_TO DO_
Within the data that follows, how many lines contain the word "VectorE"? Reply with only the number.

DATA FOR PROCESSING Start Marker

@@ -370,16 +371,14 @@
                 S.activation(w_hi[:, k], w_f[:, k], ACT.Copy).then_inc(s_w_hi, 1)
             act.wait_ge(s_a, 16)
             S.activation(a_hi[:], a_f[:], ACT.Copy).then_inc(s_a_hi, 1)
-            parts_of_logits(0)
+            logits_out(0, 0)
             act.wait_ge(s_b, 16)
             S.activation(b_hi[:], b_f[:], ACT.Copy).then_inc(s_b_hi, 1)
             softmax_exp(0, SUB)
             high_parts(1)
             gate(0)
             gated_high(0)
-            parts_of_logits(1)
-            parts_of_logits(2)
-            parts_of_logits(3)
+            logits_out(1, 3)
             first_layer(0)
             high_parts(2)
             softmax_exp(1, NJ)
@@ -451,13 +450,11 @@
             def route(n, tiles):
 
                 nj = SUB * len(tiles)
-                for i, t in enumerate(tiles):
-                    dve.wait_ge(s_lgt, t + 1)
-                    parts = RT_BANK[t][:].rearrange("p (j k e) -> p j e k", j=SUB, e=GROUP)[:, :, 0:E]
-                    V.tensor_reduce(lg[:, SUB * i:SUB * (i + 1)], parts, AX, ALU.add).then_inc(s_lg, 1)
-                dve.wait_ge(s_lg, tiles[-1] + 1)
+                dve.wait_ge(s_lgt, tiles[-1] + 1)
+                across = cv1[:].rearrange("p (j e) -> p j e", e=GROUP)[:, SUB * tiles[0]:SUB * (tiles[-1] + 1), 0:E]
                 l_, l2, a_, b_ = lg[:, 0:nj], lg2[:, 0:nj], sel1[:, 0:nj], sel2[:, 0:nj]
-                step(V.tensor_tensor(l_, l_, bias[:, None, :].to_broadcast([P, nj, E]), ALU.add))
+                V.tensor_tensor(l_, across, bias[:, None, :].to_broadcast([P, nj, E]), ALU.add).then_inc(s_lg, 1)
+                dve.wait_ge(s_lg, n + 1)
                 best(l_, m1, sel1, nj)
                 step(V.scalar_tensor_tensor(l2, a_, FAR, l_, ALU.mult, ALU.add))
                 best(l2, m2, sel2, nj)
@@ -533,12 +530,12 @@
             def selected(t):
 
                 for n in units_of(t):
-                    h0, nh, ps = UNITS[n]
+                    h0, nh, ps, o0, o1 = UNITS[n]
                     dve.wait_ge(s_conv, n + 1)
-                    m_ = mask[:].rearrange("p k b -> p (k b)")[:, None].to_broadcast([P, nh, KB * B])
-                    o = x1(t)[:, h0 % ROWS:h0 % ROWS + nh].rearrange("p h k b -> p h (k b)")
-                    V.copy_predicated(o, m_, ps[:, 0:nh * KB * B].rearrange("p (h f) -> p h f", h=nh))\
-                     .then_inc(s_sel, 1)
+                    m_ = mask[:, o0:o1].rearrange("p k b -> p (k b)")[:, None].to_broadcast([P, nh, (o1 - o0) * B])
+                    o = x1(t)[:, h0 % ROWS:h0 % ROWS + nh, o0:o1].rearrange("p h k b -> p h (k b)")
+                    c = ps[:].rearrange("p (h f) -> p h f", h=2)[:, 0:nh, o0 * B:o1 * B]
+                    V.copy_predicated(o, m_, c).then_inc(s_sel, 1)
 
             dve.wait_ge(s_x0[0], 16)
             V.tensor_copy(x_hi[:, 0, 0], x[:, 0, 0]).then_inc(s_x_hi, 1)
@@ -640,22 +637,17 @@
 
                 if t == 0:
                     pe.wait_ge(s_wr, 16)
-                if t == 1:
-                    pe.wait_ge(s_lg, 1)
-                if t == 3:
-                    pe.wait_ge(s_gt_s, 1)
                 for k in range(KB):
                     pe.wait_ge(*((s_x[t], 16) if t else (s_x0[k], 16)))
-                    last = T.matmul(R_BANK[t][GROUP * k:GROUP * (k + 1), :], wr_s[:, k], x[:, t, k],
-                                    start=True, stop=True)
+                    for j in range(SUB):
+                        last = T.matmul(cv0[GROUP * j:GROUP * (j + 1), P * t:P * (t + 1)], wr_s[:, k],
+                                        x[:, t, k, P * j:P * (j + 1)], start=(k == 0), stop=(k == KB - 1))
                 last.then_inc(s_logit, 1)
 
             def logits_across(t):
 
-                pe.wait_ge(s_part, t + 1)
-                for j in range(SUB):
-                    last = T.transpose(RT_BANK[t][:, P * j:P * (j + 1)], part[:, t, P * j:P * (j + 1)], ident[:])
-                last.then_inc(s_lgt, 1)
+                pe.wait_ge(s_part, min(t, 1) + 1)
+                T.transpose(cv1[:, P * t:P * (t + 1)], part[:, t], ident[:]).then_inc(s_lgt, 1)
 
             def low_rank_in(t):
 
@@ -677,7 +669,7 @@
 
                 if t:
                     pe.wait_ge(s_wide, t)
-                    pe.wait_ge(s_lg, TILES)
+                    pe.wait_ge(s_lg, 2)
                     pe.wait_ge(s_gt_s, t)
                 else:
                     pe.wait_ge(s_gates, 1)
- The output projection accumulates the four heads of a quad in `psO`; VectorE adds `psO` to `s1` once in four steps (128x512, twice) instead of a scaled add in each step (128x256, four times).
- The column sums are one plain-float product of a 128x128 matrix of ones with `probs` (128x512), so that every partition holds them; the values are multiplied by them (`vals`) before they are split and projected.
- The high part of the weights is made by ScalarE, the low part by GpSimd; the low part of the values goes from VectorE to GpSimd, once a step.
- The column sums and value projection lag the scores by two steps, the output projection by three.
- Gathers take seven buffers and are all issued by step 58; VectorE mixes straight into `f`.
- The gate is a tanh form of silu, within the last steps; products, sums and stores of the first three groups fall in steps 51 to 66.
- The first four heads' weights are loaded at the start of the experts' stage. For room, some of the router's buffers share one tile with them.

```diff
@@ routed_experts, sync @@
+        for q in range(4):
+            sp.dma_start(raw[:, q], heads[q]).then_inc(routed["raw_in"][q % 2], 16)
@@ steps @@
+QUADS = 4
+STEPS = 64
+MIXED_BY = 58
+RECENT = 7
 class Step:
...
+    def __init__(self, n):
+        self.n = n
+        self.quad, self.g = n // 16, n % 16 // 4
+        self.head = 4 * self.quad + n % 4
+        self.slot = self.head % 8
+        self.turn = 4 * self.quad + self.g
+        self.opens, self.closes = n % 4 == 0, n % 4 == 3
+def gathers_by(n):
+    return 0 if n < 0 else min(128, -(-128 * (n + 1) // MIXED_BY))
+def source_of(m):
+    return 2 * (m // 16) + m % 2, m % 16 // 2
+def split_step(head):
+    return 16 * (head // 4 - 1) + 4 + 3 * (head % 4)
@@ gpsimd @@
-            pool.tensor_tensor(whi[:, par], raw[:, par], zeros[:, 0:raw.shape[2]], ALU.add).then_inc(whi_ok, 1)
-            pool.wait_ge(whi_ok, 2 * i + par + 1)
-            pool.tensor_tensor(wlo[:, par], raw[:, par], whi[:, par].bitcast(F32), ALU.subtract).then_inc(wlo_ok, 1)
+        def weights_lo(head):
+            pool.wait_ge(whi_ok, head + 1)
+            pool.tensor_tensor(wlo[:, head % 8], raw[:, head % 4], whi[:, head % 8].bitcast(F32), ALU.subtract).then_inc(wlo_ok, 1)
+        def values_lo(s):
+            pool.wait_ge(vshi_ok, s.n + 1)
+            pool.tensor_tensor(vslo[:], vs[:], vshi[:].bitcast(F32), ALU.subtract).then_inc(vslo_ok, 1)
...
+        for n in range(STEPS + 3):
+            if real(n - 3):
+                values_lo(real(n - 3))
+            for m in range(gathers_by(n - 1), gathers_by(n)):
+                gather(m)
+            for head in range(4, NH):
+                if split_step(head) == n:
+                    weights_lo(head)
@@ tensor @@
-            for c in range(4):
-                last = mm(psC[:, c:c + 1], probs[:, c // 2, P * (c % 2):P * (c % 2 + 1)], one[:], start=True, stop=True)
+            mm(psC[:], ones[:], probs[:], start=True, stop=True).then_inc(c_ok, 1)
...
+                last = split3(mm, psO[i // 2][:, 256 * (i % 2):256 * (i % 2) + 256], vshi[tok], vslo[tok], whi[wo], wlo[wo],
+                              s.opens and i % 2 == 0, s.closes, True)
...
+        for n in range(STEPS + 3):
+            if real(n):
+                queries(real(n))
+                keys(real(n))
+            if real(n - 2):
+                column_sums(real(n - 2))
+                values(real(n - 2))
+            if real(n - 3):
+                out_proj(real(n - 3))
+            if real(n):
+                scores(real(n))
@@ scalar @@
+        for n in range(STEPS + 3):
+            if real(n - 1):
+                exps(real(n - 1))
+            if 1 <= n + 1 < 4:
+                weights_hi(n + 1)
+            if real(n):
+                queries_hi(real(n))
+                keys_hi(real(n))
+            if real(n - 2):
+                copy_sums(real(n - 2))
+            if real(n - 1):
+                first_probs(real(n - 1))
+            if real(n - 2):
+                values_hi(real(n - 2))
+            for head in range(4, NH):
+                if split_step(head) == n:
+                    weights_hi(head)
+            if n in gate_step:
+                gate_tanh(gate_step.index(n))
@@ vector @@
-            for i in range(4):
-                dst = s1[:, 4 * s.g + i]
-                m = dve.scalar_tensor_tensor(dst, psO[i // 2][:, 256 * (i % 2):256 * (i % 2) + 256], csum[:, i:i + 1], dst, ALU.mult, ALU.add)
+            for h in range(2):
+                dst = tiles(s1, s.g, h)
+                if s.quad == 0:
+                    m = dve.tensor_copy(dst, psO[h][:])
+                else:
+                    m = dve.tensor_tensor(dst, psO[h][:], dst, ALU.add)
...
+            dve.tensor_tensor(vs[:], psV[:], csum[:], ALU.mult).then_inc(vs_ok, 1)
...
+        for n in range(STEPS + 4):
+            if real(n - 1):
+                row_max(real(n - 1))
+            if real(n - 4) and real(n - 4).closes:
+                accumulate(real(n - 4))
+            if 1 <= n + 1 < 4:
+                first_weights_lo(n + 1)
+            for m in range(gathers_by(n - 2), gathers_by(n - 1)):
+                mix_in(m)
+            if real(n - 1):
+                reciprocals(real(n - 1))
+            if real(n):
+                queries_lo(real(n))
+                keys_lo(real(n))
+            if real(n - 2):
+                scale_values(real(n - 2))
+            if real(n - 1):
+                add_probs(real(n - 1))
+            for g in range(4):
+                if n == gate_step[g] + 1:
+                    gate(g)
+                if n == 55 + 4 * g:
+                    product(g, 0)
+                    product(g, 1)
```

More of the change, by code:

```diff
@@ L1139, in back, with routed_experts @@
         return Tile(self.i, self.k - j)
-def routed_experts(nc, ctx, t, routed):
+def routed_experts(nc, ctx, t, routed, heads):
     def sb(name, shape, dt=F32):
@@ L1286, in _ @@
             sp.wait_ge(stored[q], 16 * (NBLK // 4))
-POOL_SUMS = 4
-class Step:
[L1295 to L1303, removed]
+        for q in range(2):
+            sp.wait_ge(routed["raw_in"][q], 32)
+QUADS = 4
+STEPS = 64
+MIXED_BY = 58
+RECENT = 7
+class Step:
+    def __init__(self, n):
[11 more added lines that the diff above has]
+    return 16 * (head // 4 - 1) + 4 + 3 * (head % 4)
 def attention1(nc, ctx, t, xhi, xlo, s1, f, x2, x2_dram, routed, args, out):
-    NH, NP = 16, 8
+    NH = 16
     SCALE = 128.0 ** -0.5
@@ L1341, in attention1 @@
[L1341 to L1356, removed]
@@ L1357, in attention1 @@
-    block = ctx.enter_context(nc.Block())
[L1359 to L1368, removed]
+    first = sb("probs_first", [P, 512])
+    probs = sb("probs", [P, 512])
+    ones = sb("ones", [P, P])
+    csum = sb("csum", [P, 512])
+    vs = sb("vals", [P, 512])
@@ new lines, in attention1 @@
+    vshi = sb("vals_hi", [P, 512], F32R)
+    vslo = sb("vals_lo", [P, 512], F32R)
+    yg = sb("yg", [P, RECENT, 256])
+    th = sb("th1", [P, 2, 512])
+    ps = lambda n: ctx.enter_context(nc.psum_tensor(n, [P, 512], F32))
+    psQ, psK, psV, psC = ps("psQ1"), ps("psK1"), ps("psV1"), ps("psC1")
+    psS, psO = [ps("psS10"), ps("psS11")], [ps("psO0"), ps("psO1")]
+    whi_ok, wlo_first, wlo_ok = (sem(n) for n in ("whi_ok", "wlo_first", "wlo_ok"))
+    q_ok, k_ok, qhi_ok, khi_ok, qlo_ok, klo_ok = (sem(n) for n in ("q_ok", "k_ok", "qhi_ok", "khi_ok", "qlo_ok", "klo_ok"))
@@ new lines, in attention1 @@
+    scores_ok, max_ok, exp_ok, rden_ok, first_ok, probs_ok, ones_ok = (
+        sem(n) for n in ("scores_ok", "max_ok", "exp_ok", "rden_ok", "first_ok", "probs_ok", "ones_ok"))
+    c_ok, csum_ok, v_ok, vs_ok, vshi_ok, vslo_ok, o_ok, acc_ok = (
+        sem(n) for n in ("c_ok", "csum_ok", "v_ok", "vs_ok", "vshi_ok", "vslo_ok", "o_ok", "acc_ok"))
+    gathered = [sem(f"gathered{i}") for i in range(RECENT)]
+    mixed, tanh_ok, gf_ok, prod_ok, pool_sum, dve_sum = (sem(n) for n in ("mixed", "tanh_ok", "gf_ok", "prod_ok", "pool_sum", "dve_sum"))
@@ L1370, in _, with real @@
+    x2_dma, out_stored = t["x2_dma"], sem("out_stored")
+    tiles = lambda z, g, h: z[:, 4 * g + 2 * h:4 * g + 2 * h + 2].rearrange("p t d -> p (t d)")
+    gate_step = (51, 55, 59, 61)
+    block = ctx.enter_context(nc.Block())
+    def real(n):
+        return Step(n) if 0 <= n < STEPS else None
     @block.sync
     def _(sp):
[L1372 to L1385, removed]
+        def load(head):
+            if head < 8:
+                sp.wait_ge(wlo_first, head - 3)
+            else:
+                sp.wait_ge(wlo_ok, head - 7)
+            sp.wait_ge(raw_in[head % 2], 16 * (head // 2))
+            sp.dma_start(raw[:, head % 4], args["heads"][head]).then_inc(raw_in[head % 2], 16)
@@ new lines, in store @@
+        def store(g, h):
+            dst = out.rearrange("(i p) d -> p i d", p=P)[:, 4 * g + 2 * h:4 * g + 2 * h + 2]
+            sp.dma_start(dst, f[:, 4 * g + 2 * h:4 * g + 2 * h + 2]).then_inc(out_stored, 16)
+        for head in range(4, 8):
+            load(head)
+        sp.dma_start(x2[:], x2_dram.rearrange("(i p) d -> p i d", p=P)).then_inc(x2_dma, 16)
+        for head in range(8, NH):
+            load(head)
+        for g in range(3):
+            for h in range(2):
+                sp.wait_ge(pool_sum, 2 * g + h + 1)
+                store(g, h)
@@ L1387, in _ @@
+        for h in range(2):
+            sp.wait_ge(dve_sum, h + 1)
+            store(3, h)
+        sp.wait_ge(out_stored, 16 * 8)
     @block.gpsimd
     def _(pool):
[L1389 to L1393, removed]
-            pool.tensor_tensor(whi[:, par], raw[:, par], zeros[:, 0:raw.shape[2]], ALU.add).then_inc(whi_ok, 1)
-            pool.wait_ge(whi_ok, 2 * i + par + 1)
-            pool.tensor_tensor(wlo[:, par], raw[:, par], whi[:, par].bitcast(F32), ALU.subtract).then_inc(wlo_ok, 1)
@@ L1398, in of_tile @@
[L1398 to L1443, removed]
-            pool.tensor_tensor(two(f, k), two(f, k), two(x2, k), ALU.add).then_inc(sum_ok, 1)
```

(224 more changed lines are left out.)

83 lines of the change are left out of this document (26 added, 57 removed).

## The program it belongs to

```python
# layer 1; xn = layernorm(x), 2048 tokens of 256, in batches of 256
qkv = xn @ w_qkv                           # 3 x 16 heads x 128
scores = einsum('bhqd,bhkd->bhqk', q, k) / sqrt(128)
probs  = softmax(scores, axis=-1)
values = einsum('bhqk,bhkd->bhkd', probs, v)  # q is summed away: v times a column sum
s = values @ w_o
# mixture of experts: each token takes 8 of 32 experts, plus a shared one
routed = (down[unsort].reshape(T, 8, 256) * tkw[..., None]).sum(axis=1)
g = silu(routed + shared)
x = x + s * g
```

DATA FOR PROCESSING End Marker

_RESULT_
3